Dr. Lorne MacIntosh, a physician in the Hartland community, constructed this house between 1922 and 1923 to serve as a residence, office, and community hospital, supporting his private practice. The house is notable for its distinct architectural features, reflecting the era in which it was built, and for its contribution to the community’s well-being through its function as both a hospital and doctor’s office.
During this time, people often lived and worked in the same place due to the hazardous roads and reliance on horse-drawn carriages or sleighs for transportation. The closest hospital was 20 km away. The Edwardian era was influenced by scientific advancements made by Louis Pasteur and Florence Nightingale, who established connections between cleanliness, hygiene, ventilation, germs, and contagious diseases. This influence is evident in the house’s design, featuring easy-to-clean surfaces like hardwood maple floors, linoleum hallway flooring, painted walls and ceilings, metal furniture, white-washed kitchen cabinets, mosaic white bathroom tiles, and ceramic cast iron fixtures, with dedicated linen and broom closets.

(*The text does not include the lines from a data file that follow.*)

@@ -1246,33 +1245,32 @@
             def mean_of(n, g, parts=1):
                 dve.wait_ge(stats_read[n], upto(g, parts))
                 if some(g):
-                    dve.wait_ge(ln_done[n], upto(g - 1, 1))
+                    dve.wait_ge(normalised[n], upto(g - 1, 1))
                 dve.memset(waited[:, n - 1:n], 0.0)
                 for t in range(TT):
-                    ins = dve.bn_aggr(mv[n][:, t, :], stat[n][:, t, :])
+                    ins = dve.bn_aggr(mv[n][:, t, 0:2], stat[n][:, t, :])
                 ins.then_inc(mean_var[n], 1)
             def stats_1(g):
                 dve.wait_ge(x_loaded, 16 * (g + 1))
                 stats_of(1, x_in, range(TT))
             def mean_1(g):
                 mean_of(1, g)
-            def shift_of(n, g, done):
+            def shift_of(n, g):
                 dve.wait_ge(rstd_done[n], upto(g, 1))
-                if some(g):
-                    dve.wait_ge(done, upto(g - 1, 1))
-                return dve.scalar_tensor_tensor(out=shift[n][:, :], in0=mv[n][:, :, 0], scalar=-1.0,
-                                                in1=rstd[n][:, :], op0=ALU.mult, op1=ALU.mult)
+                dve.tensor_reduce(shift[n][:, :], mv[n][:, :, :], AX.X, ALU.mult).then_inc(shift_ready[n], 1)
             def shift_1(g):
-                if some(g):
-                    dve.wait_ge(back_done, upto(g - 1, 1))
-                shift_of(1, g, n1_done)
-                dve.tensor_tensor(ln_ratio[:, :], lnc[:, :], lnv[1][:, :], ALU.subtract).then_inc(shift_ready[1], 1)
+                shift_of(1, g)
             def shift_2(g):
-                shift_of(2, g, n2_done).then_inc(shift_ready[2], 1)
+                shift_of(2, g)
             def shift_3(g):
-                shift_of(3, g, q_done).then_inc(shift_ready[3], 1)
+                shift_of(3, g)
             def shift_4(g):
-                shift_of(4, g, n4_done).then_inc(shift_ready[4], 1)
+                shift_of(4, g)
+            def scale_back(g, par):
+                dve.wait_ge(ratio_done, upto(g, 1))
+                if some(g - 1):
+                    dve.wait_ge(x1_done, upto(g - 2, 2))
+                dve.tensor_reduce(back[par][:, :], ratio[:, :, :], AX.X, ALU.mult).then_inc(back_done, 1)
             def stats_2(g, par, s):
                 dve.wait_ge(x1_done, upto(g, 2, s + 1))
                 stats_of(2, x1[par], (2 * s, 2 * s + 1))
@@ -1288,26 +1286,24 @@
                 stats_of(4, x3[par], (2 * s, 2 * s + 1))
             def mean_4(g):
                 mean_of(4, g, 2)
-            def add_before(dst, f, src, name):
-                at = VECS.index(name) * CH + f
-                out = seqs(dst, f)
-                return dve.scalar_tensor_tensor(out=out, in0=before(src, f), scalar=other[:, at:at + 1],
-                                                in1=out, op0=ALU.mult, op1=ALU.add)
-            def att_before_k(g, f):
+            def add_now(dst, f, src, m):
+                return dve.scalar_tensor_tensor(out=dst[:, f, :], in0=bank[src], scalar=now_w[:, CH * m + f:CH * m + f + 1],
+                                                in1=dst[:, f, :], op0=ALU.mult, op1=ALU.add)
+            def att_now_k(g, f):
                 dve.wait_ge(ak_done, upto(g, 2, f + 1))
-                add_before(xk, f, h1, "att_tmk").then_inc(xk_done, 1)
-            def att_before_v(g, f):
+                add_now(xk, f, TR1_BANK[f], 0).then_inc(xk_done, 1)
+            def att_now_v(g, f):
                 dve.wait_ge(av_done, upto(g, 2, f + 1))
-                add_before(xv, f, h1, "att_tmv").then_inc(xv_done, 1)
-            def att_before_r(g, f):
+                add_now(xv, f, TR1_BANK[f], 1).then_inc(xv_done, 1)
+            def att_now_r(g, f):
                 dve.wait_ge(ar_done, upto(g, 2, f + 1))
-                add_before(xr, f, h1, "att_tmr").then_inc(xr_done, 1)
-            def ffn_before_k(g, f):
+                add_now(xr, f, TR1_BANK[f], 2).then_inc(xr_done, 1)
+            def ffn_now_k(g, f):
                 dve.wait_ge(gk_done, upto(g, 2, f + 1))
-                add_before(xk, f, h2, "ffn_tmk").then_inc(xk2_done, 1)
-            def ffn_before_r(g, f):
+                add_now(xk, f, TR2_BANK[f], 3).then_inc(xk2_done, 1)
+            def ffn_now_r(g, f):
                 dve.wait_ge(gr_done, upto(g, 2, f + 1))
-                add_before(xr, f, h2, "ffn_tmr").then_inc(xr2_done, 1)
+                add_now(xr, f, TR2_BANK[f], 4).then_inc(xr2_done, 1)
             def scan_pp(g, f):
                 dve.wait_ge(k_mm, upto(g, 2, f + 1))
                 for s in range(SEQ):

The hospital section of the house consisted of Dr. Lorne MacIntosh’s office, a waiting room, scrub and operating room, a stairwell leading to three private rooms, and a four-bed ward. A separate, closed ward with operable pocket windows was built over the carport, attached to the house. Local folklore suggests that this ward served as a sanatorium. Ventilation was promoted by multiple functional windows and light window treatments.
The private living areas of the house showcased Edwardian influence, featuring carpeted floors, large wood beam ceilings, dark paneling, and a grand wooden circular dark stairwell with carpeting. A separate library boasted dark wood paneling, bookshelves, functional fireplaces, and operable windows shaded by a low roofline.
The house’s overall design incorporated regional natural wood elements. Beach rocks from the Saint John River were used for the second-floor den fireplace, while local wood, such as spruce for framing, birch for interior paneling, and maple for hardwood floors, was utilized extensively throughout the house. The study’s fireplace featured red brick, and the living room’s fireplace had gold brick. The house’s warm atmosphere reflected Dr. MacIntosh’s persona as a gentleman farmer, enthusiastic fisherman, and horse racing aficionado. A local contractor and co-owner of the Hartland Cement Works supplied the concrete blocks for the entire exterior structure.